### Exercise
Within the entries below, count the lines that hold the string "busy" and give only that number.

Source material below:

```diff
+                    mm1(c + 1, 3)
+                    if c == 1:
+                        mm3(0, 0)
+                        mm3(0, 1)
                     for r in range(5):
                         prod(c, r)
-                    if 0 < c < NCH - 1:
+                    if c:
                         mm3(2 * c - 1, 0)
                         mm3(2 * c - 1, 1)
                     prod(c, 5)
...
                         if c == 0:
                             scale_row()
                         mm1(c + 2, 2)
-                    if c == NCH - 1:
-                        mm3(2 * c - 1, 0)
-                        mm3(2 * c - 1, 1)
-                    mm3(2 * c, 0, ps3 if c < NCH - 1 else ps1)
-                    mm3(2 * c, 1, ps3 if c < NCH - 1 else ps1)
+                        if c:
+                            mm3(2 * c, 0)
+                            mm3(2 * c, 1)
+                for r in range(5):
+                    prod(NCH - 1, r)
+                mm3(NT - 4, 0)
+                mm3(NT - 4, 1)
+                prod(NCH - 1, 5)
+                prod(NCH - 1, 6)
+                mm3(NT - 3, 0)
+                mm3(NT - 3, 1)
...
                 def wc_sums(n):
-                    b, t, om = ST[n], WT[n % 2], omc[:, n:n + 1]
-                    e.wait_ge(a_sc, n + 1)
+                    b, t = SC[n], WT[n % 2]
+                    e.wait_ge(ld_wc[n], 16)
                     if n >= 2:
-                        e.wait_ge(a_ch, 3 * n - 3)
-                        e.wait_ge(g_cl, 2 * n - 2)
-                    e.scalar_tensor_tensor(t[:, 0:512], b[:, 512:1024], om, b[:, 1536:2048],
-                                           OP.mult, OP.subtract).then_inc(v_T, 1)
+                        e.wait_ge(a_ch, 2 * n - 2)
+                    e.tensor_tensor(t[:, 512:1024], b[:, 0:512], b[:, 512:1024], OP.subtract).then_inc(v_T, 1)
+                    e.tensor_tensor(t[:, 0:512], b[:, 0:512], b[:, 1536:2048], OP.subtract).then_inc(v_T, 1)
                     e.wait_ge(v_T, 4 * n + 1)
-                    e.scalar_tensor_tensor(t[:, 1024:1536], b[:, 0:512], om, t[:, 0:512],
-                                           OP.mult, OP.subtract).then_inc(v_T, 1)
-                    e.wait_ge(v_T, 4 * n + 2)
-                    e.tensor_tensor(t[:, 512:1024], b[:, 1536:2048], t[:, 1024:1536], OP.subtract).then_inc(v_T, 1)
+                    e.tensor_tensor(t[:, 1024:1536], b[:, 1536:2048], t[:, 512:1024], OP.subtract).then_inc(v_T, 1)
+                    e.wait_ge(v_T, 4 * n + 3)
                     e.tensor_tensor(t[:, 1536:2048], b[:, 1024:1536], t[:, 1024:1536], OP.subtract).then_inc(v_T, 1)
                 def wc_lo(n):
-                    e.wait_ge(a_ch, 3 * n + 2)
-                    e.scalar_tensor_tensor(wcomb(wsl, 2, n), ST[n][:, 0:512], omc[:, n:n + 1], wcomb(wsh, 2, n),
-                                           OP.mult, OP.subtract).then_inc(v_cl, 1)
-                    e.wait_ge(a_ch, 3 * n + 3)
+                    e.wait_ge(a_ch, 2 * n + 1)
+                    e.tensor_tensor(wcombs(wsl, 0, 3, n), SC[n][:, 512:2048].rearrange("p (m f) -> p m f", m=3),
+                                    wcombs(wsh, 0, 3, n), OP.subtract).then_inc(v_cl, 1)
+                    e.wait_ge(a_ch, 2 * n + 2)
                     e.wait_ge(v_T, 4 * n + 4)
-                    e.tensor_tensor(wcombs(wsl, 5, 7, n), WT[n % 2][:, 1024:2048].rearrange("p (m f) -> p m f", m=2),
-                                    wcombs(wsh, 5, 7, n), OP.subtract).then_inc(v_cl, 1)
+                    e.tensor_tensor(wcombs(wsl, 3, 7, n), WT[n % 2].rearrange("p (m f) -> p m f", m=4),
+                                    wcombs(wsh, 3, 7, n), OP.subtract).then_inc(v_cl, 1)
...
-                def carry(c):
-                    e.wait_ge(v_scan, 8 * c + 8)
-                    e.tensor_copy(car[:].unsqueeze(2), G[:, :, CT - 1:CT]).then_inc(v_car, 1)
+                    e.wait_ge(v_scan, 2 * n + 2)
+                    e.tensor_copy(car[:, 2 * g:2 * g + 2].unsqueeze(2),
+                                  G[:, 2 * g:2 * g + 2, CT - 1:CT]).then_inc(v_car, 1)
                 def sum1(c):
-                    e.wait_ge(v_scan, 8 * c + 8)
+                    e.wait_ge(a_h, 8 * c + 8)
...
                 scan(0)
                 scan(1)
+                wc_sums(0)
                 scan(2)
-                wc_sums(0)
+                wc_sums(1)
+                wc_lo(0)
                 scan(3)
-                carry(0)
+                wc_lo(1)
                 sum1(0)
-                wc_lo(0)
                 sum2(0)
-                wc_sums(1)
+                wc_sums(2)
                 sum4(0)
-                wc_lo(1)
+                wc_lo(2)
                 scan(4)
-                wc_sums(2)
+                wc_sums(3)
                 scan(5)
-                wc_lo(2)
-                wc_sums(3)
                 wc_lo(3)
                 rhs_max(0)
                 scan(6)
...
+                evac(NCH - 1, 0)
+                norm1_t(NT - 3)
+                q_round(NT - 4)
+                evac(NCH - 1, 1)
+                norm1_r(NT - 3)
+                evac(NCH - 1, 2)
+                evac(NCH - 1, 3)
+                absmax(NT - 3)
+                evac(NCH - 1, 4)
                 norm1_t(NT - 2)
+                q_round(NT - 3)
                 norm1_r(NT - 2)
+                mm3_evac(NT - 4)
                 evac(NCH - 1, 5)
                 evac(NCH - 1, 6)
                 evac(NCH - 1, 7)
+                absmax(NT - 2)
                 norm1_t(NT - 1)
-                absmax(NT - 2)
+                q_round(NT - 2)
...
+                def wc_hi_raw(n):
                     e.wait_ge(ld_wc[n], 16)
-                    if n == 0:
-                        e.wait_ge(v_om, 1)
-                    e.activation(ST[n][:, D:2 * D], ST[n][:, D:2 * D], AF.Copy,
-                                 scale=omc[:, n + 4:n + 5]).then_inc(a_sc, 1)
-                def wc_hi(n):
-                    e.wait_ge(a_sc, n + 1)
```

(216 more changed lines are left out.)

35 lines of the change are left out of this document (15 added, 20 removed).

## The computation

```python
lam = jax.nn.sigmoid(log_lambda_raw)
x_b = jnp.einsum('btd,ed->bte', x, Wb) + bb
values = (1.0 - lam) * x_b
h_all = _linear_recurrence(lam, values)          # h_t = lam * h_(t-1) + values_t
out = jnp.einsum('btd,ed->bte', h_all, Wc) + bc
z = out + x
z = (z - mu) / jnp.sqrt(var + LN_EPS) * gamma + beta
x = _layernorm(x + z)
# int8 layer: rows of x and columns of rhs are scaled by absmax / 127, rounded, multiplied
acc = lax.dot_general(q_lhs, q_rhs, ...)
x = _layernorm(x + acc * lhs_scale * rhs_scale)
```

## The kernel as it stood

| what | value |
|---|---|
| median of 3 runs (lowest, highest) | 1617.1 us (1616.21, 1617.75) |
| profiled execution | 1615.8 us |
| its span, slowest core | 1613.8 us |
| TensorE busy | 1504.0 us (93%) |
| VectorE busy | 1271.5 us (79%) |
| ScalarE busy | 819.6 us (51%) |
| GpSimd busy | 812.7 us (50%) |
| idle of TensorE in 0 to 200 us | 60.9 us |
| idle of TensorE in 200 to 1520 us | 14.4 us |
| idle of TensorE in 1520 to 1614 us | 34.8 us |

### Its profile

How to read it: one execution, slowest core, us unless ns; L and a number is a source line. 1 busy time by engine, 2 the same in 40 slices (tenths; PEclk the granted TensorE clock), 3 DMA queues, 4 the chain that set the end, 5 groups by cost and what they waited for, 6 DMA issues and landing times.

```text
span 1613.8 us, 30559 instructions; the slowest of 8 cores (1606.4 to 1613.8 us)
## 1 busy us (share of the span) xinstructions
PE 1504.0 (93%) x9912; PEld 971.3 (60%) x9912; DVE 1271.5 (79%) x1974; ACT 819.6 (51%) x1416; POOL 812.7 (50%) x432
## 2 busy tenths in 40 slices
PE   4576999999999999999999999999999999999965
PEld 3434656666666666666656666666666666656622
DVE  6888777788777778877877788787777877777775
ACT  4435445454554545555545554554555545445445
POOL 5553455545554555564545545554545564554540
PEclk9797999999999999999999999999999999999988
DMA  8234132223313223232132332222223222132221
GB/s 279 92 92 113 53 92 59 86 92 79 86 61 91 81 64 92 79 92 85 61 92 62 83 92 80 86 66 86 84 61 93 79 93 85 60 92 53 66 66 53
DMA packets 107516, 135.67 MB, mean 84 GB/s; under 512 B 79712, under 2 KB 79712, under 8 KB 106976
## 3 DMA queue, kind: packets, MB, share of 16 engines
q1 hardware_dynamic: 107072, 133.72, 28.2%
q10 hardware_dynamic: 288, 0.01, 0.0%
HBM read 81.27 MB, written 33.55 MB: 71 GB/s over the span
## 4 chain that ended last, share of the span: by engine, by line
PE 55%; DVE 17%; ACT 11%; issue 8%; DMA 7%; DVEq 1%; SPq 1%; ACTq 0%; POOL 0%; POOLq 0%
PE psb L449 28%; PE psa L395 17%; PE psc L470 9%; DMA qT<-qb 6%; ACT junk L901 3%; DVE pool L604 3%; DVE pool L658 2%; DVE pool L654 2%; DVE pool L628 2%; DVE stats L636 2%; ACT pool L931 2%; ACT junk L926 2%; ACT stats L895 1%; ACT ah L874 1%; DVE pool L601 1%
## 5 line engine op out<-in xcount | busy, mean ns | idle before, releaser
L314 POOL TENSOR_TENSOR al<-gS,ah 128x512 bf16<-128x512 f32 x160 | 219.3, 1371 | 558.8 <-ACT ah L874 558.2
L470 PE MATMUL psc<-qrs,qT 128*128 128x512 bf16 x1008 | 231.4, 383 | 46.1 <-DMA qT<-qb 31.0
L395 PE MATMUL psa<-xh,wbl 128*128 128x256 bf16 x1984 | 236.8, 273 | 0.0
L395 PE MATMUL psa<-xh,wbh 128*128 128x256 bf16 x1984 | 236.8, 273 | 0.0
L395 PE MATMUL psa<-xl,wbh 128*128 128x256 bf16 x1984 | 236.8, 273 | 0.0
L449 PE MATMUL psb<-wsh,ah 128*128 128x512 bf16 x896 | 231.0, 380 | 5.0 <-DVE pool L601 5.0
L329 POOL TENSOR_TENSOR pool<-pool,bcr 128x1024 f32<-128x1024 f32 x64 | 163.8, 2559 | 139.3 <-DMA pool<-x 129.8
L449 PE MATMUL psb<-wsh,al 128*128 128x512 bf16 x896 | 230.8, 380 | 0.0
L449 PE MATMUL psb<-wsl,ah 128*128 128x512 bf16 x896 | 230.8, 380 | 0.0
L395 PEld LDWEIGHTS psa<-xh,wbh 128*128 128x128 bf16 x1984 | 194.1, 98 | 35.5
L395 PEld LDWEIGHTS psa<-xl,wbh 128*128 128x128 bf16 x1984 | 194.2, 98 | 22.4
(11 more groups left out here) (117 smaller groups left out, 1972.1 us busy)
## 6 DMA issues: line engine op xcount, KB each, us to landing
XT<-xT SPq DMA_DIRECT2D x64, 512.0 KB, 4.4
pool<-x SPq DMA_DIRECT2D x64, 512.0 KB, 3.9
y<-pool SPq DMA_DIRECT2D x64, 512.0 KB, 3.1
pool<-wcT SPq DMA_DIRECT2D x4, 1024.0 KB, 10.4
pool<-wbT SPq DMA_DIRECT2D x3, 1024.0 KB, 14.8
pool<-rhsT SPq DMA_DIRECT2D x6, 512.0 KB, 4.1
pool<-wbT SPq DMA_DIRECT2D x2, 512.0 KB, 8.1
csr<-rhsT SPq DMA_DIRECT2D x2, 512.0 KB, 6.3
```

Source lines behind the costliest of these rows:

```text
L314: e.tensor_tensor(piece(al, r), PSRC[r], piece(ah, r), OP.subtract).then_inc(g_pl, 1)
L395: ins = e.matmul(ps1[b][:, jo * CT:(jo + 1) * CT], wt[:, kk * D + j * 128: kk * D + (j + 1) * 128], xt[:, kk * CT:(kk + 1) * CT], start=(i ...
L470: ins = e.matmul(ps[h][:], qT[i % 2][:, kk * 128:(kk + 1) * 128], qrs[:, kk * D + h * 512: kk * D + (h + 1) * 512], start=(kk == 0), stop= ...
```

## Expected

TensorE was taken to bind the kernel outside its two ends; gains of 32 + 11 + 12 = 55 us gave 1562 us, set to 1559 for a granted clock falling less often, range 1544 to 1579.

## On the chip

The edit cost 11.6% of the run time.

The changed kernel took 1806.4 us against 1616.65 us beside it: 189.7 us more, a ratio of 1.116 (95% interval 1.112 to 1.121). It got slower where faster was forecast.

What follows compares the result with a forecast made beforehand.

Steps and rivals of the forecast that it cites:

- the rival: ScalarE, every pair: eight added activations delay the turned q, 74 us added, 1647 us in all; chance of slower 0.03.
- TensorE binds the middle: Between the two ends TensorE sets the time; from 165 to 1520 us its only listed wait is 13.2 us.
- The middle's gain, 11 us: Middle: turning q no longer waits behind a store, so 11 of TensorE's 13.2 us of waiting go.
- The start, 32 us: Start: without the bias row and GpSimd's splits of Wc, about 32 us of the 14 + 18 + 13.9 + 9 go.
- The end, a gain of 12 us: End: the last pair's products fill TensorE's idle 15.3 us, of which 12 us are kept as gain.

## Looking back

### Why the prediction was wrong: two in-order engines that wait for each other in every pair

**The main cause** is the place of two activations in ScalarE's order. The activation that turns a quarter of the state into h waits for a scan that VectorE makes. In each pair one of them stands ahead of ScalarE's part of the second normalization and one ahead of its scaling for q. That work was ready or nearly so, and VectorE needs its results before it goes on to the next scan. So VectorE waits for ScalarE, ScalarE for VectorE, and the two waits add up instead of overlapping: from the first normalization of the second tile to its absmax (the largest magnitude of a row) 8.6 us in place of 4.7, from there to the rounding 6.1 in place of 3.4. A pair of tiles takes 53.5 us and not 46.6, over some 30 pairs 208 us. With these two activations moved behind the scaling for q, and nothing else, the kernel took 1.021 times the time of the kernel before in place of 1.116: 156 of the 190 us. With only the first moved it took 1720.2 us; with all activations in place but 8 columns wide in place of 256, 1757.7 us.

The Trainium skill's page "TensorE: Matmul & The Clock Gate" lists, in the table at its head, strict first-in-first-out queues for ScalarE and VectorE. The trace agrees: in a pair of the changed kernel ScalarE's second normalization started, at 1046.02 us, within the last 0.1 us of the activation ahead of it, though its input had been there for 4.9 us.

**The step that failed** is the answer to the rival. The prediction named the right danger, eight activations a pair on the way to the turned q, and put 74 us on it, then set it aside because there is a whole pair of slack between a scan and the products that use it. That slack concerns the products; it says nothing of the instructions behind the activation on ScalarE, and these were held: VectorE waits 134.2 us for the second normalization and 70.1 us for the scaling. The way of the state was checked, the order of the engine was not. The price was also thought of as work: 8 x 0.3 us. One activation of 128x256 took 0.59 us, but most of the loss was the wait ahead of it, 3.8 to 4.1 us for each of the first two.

End of Source material.

### Solution to this problem
9